L’histoire lui donnera raison car, malgré une courte vie (33 ans), est s’est assignée les règles de bonnes conduites islamiques au point que Dieu lui donna une progéniture exceptionnelle. Elle est la mère de Serigne Mouhamadou Mor Diarra (Borom Sam), de Serigne Abibou Lahi, de Sokhna Fatima et du Serviteur Privilégié du Prophète Mouhamed (SAWS) Cheikh Ahmadou Bamba Khadimou Rassoul.
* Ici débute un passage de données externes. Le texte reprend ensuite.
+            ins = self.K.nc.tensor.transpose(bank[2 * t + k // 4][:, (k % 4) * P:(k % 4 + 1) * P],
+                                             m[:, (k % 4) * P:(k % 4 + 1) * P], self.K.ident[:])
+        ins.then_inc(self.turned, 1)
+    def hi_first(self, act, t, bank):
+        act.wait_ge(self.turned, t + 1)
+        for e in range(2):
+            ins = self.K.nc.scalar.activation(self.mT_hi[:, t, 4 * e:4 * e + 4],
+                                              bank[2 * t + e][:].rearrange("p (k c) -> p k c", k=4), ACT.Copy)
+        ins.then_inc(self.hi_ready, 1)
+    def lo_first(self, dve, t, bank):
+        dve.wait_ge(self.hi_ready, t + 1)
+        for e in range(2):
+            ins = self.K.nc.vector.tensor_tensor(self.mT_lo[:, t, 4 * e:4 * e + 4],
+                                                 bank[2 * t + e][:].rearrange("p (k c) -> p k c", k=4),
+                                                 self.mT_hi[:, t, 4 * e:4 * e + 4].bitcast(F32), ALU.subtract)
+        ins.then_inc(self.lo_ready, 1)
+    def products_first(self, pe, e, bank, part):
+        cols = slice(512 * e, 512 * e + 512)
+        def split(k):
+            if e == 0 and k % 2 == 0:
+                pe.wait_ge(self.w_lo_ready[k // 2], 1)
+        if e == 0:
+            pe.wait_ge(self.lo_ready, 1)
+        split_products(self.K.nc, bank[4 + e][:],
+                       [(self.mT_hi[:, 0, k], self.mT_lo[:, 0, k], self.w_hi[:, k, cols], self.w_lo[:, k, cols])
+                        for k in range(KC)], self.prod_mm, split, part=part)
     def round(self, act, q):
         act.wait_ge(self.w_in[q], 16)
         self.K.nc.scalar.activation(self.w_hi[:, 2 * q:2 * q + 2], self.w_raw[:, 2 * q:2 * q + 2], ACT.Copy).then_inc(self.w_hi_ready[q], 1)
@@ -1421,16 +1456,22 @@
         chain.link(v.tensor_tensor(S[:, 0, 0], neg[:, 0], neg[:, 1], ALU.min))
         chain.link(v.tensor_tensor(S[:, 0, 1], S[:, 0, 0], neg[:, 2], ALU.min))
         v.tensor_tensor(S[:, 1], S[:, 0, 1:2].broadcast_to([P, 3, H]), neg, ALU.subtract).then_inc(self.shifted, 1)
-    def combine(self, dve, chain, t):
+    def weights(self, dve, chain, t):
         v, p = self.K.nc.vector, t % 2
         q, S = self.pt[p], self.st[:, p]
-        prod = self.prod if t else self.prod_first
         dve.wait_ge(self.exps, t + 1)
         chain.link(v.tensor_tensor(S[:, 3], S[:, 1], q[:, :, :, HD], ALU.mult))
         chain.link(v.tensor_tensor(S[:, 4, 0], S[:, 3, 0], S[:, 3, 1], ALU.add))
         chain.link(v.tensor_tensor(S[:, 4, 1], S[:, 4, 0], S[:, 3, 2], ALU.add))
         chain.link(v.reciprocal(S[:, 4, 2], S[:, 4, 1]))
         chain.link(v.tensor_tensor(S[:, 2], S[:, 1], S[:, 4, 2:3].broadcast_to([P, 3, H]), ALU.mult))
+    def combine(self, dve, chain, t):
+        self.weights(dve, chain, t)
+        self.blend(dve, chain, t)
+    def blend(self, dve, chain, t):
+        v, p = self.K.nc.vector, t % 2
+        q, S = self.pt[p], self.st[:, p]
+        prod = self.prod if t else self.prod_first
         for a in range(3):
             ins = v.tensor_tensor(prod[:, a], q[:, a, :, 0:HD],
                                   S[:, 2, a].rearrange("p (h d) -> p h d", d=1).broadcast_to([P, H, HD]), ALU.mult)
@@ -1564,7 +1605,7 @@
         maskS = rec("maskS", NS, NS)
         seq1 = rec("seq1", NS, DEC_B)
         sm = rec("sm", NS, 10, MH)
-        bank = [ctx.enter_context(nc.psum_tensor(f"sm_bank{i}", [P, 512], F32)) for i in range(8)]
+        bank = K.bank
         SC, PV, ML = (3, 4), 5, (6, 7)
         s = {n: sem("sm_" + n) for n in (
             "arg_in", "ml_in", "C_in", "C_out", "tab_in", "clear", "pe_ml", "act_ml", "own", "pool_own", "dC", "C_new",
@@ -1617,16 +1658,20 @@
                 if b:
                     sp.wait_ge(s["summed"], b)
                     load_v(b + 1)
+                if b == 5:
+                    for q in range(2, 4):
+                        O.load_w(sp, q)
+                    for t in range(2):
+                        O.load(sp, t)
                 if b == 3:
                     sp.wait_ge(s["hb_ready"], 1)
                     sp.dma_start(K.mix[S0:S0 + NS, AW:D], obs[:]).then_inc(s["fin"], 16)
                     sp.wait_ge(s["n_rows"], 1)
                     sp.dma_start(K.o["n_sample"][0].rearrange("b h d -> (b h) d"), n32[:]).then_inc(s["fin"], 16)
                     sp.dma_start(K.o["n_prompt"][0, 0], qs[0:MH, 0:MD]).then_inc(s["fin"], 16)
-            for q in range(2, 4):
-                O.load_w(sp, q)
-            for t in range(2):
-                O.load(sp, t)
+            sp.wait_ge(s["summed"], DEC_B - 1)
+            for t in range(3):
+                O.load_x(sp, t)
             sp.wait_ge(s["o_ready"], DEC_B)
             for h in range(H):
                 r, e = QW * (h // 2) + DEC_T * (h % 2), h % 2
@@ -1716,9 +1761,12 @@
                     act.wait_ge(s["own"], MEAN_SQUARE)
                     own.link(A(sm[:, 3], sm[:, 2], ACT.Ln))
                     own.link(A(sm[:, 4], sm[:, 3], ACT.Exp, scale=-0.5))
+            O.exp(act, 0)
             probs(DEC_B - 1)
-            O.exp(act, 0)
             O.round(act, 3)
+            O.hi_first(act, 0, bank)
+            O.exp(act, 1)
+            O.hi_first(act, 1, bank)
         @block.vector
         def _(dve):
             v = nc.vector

Sokhna Diarra éduquait ses fils en leur traçant la voie à suivre pour faire parti des pieux valeureux de l’Islam. Elle accomplissait ses devoirs familiaux et se consacrait exclusivement à l’adoration de Dieu comme nous le rapporte Serigne Bassirou Mbacké dans son livre Minanoul Bakhi Khadim. En effet dans ce livre de référence, Cheikh Mouhamadou Bachir nous explique Sokhna Diarra savait trouver le temps de s’occuper de l’éducation et de la formation de ses enfants. Elle aimait leur raconter très souvent l’histoire des saints et des pieux anciens, afin que leur vie leur serve d’exemple, de référence. C’est ainsi Cheikh Ahmadou Bamba se retirait dans la nuit parce que ayant entendu sa mère dire que les valeureux preux de l’Islam avaient l’habitude d’être debout toute la nuit. Et pourtant, en ce moment, Le Cheikh ne savait même pas que c’était pour prier parce que étant trop jeune.
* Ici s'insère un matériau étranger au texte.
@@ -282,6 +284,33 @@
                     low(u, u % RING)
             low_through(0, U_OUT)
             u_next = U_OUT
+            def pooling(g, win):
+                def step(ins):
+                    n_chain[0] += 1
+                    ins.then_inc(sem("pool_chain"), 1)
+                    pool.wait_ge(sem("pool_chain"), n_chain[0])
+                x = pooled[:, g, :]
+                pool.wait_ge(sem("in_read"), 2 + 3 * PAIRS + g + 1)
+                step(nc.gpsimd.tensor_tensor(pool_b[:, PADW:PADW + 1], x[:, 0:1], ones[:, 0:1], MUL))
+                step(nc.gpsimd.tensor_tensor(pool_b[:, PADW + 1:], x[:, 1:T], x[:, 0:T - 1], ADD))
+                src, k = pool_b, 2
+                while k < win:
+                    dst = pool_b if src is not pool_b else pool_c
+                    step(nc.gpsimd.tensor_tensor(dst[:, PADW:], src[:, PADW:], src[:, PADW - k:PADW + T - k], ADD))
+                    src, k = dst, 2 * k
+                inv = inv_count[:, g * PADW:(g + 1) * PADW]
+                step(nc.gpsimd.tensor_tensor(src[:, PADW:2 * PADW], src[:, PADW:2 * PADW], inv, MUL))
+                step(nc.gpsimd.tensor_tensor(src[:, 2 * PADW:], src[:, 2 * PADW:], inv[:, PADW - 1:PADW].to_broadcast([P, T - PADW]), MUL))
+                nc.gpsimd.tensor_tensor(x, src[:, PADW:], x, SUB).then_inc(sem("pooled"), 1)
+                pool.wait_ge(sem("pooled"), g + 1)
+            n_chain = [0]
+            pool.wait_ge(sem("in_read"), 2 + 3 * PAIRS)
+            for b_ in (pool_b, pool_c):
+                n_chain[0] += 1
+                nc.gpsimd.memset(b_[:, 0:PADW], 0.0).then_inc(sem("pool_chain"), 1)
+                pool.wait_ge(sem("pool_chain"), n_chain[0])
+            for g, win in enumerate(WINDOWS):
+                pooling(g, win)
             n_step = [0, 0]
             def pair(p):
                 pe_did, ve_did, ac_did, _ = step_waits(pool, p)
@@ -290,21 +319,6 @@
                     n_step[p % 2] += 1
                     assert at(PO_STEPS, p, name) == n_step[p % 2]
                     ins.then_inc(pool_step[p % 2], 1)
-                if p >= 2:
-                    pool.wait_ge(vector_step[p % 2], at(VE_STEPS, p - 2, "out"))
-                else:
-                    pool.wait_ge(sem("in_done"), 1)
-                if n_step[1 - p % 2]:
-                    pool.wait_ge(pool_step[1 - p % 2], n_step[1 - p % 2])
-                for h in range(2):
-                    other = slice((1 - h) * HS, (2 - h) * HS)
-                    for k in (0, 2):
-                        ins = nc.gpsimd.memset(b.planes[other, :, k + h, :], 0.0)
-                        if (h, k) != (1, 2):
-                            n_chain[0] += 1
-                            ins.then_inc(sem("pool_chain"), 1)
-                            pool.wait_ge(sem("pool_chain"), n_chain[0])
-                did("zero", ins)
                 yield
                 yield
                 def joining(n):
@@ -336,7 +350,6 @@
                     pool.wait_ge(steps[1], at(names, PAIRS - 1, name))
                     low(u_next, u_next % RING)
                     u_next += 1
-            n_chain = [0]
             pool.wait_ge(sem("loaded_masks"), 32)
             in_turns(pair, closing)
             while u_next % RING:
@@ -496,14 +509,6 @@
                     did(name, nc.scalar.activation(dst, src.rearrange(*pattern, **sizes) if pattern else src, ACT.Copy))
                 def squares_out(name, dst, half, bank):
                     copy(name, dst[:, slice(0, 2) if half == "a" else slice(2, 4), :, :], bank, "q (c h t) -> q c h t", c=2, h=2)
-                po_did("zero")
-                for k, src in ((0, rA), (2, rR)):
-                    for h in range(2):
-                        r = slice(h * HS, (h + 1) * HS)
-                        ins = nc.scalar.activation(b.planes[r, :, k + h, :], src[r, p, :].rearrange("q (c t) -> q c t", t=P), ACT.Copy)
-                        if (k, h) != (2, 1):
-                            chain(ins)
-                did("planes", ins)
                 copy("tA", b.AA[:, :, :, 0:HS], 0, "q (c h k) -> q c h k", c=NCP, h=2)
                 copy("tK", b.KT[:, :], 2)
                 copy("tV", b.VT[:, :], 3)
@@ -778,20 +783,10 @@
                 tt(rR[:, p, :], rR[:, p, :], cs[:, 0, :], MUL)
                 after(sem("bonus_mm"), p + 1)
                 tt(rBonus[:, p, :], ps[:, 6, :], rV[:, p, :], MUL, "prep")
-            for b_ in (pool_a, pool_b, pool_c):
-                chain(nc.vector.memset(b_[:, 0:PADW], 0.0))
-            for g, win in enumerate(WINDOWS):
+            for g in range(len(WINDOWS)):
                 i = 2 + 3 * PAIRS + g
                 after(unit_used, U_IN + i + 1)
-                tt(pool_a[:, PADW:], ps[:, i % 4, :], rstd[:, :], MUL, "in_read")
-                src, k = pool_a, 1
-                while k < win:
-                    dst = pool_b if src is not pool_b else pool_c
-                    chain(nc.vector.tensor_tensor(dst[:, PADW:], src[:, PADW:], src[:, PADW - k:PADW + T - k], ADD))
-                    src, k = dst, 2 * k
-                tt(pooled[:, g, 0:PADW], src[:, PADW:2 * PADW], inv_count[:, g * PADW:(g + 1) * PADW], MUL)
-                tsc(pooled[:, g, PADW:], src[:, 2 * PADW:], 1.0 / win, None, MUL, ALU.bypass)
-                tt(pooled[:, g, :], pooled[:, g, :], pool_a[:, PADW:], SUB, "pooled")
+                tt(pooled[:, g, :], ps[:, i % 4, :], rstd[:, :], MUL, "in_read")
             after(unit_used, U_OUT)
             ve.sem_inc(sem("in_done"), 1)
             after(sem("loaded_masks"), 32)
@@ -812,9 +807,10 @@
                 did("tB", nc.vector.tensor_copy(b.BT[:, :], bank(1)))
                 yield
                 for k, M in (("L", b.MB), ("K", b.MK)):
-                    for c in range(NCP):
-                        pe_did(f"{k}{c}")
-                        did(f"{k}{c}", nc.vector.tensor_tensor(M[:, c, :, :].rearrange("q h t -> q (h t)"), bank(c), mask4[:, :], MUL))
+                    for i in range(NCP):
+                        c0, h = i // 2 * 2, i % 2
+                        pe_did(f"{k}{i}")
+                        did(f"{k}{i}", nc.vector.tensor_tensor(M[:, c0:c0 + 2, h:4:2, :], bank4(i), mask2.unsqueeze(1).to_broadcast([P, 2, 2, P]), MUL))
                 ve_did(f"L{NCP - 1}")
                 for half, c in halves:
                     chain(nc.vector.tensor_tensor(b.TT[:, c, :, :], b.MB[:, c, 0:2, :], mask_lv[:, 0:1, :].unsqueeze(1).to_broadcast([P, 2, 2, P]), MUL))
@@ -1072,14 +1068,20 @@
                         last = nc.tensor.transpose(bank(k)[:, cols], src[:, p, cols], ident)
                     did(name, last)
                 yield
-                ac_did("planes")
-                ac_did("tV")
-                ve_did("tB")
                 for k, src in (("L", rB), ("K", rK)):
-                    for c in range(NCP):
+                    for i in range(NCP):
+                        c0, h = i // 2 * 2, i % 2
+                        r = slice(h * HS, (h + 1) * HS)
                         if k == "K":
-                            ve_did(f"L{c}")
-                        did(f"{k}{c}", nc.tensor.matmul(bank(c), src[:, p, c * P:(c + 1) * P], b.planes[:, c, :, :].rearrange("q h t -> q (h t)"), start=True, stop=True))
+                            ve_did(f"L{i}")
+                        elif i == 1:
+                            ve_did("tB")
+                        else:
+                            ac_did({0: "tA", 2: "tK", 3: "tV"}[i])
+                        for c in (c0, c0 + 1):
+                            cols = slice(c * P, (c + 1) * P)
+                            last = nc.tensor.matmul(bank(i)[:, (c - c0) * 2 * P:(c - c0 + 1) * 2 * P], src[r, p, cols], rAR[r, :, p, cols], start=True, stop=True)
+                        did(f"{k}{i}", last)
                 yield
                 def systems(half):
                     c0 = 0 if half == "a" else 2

En somme Sokhna Diarra se distinguait par sa foi, sa piété, une constance notoire dans la mission qu’elle s’est assignée. Ce qui fait d’elle une femme exempte de tout reproche vis-à-vis de Dieu, de son époux et des voisins en premier lieu ses coépouses (Mame Anta Ndiaye Mbacké et Mame Faty Issa Diop) avec qui elle entretenait une complicité remarquable. En effet, de Mbacké à Porokhane en passant par Khourou Mbacké, jamais on n’a vu Mame Diarra se détourner ne serait ce qu’une fraction de seconde de son objectif. Voilà l’exemple de la femme musulmane que nos sœurs en Islam doivent méditer en terme de règles de bonne conduite, de comportements, de manières d’être vis-à-vis de Dieu, de leur époux, de leur coépouse et de la société.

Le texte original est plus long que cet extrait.